One powerful institution that shared the concern about the insidious threat of Bolshevism was the Canadian Pacific Railway. In the fall of 1918, John Murray Gibbon, CPR publicist, broached the subject with filmmaker George Brownridge. Gibbon was one of the country’s leading intellectuals. A graduate of Oxford University and an experienced journalist, he had joined the CPR’s London operations in 1907 and had moved to the company’s Montreal head office just before the war. He was not only an ambassador for the railway but, as author and festival impresario, he was an energetic promoter of Canadian culture as well. The CPR had a problem with Bolsheviks stirring up its workers, Gibbon told Brownridge, and he thought that the film industry could do something about it. During the war Brownridge had established a studio, Canadian National Features, in Trenton, Ontario, where he managed to make two feature films before going broke. Neither of those films was ever released, but the indefatigable Brownridge was back in business at Trenton two years later as the Adanac Producing Company (the name is Canada spelled backwards) and eager to attract corporate support from the likes of the CPR.
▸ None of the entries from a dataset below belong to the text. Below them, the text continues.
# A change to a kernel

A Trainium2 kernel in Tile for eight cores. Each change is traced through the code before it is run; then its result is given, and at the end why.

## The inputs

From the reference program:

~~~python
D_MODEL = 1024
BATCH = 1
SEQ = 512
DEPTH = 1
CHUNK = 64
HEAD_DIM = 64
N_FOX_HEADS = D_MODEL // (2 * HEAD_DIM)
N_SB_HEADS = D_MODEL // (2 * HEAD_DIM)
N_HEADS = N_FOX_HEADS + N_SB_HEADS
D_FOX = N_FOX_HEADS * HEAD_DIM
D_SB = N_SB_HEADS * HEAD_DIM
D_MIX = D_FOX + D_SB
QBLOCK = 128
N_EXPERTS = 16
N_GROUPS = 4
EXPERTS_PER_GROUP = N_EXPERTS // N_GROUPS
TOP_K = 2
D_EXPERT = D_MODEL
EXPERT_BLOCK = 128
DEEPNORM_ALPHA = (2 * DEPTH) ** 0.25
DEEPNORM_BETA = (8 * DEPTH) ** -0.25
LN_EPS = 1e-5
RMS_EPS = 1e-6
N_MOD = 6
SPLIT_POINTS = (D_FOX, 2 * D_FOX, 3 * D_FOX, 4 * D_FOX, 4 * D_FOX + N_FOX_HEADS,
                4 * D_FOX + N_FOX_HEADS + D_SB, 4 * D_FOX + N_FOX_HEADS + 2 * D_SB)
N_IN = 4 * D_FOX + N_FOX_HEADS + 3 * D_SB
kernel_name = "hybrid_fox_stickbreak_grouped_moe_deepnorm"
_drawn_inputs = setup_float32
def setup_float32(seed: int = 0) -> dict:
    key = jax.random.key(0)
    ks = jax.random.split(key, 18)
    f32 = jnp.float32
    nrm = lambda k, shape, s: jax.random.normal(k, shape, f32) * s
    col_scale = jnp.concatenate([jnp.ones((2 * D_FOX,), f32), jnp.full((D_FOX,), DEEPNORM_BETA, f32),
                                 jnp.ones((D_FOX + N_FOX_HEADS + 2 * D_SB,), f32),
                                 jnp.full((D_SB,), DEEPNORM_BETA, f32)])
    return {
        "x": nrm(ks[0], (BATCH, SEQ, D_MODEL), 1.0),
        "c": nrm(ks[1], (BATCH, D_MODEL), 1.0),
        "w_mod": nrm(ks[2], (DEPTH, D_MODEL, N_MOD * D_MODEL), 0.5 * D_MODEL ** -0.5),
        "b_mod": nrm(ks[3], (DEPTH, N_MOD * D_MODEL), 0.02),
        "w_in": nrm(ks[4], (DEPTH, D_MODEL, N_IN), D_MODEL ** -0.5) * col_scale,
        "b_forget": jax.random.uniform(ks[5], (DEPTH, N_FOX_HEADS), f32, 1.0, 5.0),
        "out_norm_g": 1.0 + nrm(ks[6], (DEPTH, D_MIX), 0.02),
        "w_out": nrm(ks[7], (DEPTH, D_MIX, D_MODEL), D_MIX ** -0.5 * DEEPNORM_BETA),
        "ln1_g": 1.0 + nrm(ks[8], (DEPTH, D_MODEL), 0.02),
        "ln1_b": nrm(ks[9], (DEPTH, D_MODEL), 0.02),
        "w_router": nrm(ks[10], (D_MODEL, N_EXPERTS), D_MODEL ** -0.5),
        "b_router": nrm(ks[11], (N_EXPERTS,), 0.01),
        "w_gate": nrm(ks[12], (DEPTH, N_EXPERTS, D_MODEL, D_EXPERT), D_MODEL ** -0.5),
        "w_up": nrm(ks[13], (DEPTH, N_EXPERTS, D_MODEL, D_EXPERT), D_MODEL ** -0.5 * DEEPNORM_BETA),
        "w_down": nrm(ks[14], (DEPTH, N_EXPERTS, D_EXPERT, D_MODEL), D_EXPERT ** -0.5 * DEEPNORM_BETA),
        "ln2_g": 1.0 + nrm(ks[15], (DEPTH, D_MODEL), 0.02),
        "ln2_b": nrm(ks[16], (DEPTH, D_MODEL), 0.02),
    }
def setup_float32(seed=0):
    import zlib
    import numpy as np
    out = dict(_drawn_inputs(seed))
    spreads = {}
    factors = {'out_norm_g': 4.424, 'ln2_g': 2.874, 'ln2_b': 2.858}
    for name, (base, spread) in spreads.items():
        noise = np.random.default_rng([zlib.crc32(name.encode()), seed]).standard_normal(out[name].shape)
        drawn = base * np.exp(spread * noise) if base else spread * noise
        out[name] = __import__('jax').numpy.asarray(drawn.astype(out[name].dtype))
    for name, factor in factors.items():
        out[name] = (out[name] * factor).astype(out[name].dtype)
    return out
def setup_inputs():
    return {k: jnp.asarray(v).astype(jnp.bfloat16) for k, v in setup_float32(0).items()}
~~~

After talking to Gibbon, Brownridge, armed with a suitable script about a Red plot to take over a trade union, came back to the railway for financial help. Eventually the CPR and several other large employers did put up the money. CPR president Edward Beatty made his position clear in a letter that he wrote to journalist and president of the Canadian Reconstruction Association, John Willison.
Of course there can be no doubt that from one end of the country to the other an effort must be made to stamp out this extreme socialism which practically amounts to disloyalty…
Brownridge began work on his film, called The Great Shadow and starring Tyrone Power Sr. The film was directed by Harley Knoles, who had just completed another anti-Red feature in the United States called Bolshevism on Trial co-starring his Canadian-born wife Pinna Nesbitt. The final script of the new film included most of the elements of Red Scare melodrama: vicious Bolsheviks determined to destroy society by setting one class against another; a handsome secret service agent to provide love interest; a fairminded employer who only wants what is best for his workers; and a “responsible” labour leader who must wage a life-and-death struggle to keep his union free of extremism. The Great Shadow was one of several Red Scare features to appear at this time in Canada and the US. The newest forms of popular entertainment were not ignored when it came to combatting the threat of Bolshevism. The film was finished too late to influence opinion during the crucial spring of 1919, but when it did reach the screen in the late fall it met with widespread critical praise. Unfortunately, no copy has survived.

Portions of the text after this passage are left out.